The aim of the study “YouTube channels, uploads and views: A statistical analysis of the past 10 years” (@Baertl2018) was to give an overview on how YouTube developed over the past 10 years in terms of consumption and production of videos. The study utilizes a random sample of channel and video data to answer the question. The data is retrieved with the YouTube API (did not specify which one) combined with a tool that generated random string searches to find a near-random sample of channels created between 01.01.2016 and 31.12.2016. Results are that channels, views and video uploads differ according to video genre. Furthermore, the analysis revealed that the majority of views are obtained by only a few channels. On average, older channels have a larger amount of viewers.
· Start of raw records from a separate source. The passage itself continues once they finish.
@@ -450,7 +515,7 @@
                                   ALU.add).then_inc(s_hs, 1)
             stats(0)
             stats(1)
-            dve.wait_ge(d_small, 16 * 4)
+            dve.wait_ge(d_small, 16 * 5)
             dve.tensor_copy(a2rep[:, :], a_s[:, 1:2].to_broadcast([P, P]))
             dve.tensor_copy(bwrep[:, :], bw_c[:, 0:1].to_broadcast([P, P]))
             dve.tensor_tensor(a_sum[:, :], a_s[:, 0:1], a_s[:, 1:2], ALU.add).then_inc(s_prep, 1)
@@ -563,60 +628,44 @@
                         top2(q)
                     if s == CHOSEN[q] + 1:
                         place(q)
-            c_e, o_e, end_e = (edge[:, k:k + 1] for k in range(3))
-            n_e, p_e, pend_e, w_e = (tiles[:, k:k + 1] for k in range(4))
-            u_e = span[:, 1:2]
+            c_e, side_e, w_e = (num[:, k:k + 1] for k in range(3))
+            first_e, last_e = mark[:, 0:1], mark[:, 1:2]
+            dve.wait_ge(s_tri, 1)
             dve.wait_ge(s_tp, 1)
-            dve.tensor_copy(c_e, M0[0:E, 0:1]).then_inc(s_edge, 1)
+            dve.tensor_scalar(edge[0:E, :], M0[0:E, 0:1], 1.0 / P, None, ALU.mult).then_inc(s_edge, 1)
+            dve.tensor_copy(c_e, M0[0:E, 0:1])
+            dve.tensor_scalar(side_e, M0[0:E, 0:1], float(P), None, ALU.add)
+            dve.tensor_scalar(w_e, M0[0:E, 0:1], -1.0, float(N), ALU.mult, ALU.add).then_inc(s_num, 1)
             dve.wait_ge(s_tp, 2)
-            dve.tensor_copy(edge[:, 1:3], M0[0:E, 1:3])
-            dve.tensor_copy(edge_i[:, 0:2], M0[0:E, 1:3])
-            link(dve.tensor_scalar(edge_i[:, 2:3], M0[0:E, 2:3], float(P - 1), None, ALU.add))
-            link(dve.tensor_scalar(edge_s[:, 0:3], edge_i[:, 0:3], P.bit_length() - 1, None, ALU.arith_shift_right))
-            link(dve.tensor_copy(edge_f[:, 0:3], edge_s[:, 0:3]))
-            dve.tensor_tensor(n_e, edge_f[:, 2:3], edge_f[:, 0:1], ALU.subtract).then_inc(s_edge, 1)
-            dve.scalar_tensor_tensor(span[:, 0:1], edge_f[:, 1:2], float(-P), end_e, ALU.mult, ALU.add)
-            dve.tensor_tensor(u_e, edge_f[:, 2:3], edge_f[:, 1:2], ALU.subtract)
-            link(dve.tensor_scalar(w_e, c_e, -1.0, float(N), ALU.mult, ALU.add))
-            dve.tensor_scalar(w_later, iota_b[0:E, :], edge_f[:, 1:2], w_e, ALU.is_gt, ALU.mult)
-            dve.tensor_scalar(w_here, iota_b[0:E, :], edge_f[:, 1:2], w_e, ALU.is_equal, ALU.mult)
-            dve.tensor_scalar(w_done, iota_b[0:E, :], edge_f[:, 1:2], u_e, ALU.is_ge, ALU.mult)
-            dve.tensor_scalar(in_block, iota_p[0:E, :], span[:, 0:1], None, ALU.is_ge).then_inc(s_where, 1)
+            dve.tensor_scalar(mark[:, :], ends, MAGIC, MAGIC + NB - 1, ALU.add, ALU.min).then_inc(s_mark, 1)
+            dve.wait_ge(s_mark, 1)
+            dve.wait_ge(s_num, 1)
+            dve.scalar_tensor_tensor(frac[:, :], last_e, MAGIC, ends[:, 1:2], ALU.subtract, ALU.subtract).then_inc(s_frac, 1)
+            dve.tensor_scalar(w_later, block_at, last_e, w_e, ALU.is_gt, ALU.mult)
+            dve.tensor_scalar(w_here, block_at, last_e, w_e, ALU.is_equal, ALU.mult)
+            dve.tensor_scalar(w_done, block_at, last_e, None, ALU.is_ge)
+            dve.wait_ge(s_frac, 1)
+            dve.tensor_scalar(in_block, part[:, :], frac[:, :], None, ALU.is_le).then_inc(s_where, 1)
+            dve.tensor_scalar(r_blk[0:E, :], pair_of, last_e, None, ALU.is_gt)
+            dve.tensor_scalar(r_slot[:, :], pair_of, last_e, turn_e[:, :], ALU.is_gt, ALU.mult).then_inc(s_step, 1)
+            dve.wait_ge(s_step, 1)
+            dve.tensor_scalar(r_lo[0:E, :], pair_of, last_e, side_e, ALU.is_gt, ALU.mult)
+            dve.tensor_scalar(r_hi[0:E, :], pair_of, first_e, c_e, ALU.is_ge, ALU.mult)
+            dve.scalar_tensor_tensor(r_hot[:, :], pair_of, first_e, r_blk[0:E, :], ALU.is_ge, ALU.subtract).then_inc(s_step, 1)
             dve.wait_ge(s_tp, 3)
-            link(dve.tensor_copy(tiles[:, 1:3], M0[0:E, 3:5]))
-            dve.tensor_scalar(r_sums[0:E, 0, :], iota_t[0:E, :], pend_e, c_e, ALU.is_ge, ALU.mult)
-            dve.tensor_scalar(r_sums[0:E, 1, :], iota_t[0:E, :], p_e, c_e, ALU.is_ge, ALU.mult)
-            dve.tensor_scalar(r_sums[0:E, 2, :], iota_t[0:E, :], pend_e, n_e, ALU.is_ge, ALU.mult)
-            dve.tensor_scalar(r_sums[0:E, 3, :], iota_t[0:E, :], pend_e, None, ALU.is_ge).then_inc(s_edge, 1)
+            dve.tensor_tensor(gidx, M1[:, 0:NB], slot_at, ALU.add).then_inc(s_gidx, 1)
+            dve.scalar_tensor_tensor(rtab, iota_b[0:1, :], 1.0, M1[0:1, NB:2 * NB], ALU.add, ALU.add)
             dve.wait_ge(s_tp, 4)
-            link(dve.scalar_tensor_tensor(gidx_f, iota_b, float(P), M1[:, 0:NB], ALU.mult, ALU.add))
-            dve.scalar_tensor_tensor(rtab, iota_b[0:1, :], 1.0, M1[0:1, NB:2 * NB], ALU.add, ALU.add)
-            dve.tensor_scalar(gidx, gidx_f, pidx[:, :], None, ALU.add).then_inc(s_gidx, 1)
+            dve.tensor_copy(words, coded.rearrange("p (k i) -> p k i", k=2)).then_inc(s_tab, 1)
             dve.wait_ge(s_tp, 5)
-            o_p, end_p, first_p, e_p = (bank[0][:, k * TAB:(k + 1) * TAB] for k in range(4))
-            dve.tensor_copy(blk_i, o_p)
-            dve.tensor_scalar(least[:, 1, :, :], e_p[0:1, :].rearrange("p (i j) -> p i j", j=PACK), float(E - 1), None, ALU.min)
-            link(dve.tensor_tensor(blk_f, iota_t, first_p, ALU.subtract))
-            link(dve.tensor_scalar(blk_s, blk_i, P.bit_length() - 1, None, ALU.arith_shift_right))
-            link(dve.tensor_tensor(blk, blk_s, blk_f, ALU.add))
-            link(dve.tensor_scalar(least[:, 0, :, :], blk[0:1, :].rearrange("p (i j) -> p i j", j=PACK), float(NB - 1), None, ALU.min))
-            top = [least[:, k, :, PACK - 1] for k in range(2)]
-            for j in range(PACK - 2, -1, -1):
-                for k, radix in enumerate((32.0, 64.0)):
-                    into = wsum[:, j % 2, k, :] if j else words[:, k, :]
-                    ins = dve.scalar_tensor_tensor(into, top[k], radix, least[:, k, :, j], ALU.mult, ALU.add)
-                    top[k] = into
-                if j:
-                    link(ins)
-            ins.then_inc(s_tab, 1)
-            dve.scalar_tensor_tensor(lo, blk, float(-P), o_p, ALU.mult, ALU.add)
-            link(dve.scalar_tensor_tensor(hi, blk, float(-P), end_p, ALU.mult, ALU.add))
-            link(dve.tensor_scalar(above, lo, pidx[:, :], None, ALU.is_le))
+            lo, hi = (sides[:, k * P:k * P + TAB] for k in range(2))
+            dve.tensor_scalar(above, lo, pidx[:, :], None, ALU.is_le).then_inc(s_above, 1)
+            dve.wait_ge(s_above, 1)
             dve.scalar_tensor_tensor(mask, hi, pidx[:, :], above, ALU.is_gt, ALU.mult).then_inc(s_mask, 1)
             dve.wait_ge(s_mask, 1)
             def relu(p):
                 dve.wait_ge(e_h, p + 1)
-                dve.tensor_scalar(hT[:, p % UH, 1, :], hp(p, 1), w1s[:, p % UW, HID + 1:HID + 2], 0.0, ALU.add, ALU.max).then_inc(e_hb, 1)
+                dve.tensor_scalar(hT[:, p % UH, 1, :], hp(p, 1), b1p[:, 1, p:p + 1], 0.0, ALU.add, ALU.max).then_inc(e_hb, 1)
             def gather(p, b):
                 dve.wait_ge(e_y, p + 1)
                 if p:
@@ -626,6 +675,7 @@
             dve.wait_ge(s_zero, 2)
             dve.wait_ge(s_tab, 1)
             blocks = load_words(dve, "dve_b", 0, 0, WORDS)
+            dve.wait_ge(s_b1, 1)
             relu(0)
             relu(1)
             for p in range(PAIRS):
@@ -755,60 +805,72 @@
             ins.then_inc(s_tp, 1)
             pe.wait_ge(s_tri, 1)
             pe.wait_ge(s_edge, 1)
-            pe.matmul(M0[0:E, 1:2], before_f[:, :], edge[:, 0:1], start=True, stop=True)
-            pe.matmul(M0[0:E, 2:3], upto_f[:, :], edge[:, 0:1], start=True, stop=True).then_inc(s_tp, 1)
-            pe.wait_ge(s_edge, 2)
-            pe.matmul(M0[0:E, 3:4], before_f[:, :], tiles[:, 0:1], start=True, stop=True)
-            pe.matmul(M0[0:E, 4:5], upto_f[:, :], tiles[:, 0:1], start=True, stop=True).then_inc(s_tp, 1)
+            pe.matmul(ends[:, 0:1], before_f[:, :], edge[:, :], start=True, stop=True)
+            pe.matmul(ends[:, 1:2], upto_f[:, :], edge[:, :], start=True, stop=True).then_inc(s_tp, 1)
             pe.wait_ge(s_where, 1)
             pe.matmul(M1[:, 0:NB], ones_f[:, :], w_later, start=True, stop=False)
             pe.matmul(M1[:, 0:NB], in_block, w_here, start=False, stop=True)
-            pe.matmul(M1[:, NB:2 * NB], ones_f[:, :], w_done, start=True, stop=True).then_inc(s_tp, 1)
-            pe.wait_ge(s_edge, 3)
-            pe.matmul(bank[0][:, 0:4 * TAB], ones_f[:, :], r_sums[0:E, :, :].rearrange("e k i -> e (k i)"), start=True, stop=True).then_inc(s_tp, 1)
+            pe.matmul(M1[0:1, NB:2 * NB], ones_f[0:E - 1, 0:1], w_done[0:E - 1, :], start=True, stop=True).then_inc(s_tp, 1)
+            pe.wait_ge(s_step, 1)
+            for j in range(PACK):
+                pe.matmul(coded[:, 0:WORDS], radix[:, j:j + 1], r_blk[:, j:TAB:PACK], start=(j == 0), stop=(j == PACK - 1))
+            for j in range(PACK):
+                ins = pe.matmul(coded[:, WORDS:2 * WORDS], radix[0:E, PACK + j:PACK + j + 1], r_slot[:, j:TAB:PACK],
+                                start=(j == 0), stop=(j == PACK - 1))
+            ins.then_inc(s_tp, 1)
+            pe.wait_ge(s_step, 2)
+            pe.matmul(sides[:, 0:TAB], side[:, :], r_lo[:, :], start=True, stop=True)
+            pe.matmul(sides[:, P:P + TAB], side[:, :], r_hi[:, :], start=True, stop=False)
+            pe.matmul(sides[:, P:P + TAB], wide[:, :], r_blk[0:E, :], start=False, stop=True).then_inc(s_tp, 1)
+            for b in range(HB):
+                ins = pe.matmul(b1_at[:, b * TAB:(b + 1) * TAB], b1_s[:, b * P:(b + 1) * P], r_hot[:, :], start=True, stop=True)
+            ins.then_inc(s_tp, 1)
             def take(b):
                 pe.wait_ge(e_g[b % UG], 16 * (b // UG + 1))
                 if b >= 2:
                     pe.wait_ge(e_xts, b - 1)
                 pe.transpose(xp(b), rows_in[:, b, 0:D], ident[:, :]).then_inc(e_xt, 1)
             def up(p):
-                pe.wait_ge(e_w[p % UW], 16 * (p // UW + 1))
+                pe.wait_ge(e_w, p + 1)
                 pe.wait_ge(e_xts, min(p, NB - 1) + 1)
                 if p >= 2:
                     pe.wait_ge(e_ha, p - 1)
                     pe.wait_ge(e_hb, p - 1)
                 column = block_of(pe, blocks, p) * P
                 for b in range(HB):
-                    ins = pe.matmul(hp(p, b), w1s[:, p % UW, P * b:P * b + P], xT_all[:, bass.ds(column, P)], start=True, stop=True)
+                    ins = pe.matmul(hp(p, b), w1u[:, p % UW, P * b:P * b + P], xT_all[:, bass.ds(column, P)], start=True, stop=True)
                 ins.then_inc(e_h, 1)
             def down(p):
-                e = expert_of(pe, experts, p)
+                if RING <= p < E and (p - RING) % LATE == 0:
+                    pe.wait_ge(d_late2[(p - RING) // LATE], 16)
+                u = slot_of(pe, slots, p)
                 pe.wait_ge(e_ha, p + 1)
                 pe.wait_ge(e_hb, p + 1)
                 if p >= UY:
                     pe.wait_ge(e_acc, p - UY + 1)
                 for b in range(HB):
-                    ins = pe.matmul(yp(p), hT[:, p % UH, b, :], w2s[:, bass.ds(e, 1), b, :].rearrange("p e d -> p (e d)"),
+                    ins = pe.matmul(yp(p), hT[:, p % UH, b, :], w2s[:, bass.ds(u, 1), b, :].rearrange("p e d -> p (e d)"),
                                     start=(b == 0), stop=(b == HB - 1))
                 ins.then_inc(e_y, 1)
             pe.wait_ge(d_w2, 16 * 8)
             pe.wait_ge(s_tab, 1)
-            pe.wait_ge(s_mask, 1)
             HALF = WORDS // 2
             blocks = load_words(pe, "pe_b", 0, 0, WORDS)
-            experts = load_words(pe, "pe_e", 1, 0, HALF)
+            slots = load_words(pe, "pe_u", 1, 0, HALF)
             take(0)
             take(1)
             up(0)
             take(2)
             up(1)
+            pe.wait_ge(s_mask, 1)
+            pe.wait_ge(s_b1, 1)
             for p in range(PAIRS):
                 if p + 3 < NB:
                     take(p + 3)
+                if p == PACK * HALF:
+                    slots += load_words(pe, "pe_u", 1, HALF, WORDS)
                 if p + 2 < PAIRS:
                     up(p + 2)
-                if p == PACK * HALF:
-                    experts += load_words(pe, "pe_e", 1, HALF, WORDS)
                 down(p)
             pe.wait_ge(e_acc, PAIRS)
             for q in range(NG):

In the study “From ranking algorithms to ‘ranking cultures’: Investigating the modulation of visibility in YouTube search results” (@Rieder2018), YouTube is conceptualized as an influential source of information that uses a socio-algorithmic process in order to place search recommendations in a hierarchy. This process of ranking is considered to be a construction of relevance and knowledge in a very large pool of information. Therefore, the search function serves as a curator of recommended content. The information that is being transmitted in this content can also impose certain perspectives on users which is why how the algorithm works is especially important when it comes to controversial issues. In order to better understand how the algorithms that determine search rankings on YouTube work, the authors use a scraping approach and the YouTube API v3 to study the ranking of certain sociocultural issues over time. Examples of the keywords that they use are ‘gamergate,’ ‘trump,’ ‘refugees’ and ‘syria.’ They find three general types of morphologies of rank change.